Repeat this process over and over (epochs) until the model learns.

3.3 A Simple Example

Suppose you want to predict house prices from square footage:
  • Input (x): 2000 sq.ft.
  • Weight (w): 150 (price per sq.ft.)
  • Bias (b): 10,000 (base cost)
Prediction:
ŷ = x * w + b = 2000*150 + 10000 = 310,000
If actual price y = 300,000
Loss = (ŷ - y)² = (10,000)² = 100 million.
Backprop adjusts w and b to reduce this error.

3.4 Bias Explained Simply

Bias allows flexibility. Without it, the prediction line must pass through the origin (0,0). With bias, it can shift up/down to fit data better.
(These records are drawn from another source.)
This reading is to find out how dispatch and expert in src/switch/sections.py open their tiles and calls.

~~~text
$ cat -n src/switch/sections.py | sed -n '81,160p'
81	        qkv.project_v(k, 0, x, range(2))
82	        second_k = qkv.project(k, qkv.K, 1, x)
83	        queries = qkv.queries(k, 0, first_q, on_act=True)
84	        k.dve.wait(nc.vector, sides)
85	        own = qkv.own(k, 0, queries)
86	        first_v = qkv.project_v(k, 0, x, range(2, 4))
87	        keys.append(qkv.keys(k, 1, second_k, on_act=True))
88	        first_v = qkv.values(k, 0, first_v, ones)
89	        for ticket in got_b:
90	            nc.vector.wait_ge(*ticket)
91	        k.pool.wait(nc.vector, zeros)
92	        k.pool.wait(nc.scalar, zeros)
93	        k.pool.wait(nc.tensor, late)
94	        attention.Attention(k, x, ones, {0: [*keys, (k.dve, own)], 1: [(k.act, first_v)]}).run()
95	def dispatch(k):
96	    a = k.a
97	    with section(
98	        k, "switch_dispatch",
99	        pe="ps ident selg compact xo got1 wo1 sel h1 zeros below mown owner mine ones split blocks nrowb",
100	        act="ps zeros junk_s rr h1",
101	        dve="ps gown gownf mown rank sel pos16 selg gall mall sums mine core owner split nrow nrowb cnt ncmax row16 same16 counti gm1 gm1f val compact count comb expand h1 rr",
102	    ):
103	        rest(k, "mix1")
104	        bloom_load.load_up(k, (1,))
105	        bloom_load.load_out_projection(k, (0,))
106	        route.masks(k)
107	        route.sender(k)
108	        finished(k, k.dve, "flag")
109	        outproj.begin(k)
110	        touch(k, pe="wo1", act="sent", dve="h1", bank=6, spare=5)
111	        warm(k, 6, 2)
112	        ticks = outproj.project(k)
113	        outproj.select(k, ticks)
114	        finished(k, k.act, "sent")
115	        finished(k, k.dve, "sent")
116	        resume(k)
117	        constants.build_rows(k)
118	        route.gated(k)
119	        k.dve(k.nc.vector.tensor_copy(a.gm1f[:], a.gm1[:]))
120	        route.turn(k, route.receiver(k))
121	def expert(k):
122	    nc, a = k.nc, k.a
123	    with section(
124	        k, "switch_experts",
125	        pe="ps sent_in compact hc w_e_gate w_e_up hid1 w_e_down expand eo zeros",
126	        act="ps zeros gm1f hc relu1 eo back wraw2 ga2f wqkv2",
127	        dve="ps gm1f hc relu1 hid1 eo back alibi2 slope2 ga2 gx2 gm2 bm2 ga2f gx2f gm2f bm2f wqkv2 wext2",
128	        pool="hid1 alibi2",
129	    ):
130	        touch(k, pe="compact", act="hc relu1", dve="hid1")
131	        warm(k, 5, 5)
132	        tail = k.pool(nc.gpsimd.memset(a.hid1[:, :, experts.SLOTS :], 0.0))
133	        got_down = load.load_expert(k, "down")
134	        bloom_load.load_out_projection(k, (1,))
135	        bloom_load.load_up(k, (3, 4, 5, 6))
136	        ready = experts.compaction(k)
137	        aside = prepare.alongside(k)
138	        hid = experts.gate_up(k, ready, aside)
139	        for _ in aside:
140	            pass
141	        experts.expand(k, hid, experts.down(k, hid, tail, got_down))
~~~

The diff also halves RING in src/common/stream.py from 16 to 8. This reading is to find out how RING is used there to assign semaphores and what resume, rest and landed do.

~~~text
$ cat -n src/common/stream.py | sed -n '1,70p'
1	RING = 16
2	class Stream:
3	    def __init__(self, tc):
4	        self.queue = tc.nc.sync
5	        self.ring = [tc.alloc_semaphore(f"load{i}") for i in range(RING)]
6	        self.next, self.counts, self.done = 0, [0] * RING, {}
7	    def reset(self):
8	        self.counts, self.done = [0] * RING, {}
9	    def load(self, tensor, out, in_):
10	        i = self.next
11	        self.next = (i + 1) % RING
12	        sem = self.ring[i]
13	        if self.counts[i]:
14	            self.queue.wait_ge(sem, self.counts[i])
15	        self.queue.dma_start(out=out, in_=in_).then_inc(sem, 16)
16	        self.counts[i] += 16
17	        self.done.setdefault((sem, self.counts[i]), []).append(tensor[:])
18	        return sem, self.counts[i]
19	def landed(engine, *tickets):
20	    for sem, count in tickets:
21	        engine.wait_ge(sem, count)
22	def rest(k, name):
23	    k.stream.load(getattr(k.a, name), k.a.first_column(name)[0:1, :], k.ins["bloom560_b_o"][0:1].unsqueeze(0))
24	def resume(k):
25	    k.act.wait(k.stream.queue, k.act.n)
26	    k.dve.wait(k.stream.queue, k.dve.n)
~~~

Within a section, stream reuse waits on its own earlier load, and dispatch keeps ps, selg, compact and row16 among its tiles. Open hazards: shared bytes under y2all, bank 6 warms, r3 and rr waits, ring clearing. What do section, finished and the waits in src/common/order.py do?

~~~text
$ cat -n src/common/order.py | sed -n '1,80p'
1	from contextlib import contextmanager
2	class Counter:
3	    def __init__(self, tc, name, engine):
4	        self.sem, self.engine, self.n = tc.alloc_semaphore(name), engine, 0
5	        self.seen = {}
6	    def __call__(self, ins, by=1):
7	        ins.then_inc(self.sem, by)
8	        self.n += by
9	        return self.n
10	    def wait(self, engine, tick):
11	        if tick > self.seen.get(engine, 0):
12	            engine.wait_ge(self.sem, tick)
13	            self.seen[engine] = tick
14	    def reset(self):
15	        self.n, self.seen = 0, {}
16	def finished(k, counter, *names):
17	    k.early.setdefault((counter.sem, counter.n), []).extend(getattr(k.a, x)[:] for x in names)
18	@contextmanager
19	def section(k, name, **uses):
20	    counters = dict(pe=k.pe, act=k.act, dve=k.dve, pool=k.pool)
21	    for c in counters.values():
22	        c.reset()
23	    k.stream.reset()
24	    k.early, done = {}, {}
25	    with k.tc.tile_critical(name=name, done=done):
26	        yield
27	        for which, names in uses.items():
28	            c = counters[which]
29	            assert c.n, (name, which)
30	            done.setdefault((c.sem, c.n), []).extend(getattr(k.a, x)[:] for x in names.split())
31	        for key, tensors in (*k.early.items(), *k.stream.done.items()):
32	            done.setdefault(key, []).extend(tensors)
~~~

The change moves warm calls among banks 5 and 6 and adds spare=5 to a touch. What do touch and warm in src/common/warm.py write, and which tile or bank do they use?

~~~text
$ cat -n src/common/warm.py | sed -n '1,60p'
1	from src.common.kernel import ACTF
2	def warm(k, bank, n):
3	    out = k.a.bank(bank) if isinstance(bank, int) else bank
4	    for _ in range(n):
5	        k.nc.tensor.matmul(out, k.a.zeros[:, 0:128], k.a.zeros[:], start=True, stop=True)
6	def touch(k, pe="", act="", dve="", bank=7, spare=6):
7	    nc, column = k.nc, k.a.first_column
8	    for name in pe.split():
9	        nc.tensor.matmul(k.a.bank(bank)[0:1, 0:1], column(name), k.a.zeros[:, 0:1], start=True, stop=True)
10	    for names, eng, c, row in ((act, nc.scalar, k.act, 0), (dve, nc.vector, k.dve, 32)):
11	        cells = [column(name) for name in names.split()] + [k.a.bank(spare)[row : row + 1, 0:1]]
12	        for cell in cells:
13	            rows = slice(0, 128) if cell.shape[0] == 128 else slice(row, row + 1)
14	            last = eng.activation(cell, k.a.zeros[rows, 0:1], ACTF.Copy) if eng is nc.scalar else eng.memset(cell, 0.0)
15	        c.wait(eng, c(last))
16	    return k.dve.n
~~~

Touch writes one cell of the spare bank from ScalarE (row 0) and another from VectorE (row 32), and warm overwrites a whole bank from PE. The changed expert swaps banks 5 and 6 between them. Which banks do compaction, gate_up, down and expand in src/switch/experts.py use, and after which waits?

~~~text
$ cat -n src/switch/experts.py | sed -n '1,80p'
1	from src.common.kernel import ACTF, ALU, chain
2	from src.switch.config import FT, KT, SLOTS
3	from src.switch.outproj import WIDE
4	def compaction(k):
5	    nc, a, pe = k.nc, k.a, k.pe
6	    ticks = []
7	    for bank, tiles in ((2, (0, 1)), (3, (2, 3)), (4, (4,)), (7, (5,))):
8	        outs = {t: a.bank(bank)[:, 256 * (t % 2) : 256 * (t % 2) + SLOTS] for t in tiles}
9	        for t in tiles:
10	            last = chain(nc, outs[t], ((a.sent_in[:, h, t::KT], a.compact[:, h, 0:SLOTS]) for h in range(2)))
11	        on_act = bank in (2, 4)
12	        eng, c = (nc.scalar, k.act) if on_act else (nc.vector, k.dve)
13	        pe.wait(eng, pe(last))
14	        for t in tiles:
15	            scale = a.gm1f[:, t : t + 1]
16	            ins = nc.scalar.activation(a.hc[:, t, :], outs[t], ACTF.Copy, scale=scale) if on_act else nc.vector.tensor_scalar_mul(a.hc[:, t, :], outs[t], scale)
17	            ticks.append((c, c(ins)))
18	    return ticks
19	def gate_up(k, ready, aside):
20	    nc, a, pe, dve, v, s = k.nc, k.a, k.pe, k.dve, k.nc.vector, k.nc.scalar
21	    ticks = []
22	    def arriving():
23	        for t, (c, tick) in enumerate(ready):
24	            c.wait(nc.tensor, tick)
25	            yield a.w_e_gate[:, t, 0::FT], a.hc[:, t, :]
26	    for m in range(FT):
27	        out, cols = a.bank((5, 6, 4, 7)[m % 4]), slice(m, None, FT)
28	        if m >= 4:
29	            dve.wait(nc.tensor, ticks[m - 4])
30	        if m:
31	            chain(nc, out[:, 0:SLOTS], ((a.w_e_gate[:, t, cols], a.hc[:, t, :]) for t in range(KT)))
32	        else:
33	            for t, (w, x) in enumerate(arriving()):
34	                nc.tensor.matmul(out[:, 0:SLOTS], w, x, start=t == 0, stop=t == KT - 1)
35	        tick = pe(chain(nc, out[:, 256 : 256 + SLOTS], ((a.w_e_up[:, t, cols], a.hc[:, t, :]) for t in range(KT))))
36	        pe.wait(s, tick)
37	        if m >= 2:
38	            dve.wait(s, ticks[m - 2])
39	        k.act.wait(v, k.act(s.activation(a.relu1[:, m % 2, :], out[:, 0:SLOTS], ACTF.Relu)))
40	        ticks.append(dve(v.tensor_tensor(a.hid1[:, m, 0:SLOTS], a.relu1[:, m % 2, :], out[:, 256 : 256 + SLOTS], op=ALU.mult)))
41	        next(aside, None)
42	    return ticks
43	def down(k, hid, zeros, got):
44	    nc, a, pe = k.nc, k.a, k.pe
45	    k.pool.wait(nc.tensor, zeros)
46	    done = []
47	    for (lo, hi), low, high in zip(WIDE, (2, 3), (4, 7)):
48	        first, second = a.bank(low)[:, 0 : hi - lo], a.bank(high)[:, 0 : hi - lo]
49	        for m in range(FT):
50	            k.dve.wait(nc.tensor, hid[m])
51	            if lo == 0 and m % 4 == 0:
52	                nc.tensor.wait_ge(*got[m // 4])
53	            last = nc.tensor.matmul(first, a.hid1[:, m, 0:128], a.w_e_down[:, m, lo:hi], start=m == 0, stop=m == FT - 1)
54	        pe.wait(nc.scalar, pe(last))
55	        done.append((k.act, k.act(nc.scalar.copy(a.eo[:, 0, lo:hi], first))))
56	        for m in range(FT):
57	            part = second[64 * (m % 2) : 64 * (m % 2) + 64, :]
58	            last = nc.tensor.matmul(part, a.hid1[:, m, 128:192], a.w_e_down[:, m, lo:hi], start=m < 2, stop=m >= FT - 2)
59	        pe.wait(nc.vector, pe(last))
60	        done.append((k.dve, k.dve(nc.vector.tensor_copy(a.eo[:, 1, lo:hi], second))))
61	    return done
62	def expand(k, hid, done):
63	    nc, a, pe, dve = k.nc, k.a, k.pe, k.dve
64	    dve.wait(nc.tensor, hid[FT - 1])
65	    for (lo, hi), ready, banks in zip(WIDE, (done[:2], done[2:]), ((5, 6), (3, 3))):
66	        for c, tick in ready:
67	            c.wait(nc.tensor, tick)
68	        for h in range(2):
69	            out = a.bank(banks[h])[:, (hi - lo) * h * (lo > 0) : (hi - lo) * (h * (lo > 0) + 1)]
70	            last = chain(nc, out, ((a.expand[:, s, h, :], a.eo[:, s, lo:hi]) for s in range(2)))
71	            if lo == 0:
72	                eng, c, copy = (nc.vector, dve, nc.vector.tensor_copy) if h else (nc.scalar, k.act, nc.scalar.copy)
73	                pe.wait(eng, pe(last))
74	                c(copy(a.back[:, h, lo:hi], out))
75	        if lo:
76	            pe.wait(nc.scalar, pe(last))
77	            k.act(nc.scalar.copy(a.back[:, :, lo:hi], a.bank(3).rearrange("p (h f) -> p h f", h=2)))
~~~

4. Types of Neural Networks

  • Feedforward NN: Basic networks; info flows forward only.
  • CNN (Convolutional NN): Great for images.
  • RNN (Recurrent NN): For sequences like text; remembers past inputs.
  • Transformers: Modern architecture used in LLMs; handles sequences more efficiently.

5. Transformers and LLMs

Transformers revolutionized NLP.

5.1 Encoder vs Decoder

  • Encoder: Understands and represents input (e.g., BERT).
  • Decoder: Generates text (e.g., GPT).
  • Encoder-Decoder: Both (e.g., T5, Gemini).
Transformers use self-attention, which lets the model weigh relationships between all tokens in a sequence simultaneously.

6. How Are LLMs Trained?

Modern LLMs (like GPT-5, Llama, Gemini):
  1. Pretraining: Self-supervised learning on trillions of tokens; predict next word.
  1. Fine-tuning: Adapt to specific tasks or styles.
  1. RLHF: Improve responses using human feedback and reinforcement learning.

Training Techniques

  • Activation functions: ReLU, GeLU.
  • Loss functions: Cross-entropy for language models.
  • Optimizers: Adam, SGD (variants of gradient descent).
  • Regularization: Dropout, weight decay to prevent overfitting.

7. Why Transformers Beat RNNs

  • Process sequences in parallel (faster).
  • Better at handling long-term dependencies.
  • Scale well with data and compute.

8. Key Takeaways

  • AI → ML → DL is a hierarchy.
  • ML has multiple paradigms (supervised, unsupervised, self-supervised, RL).
  • Neural networks are the core of DL; Transformers power modern LLMs.
  • LLMs like GPT are trained using self-supervised learning + RLHF.

Final Words

We went from the basics of AI to the nitty-gritty of LLM training. While math can get heavy, the intuition remains simple: models learn patterns from data by adjusting weights and biases to reduce errors.
Next time you interact with GPT or Gemini, you’ll know the journey:
data → neural nets → transformers → fine-tuning → conversational AI!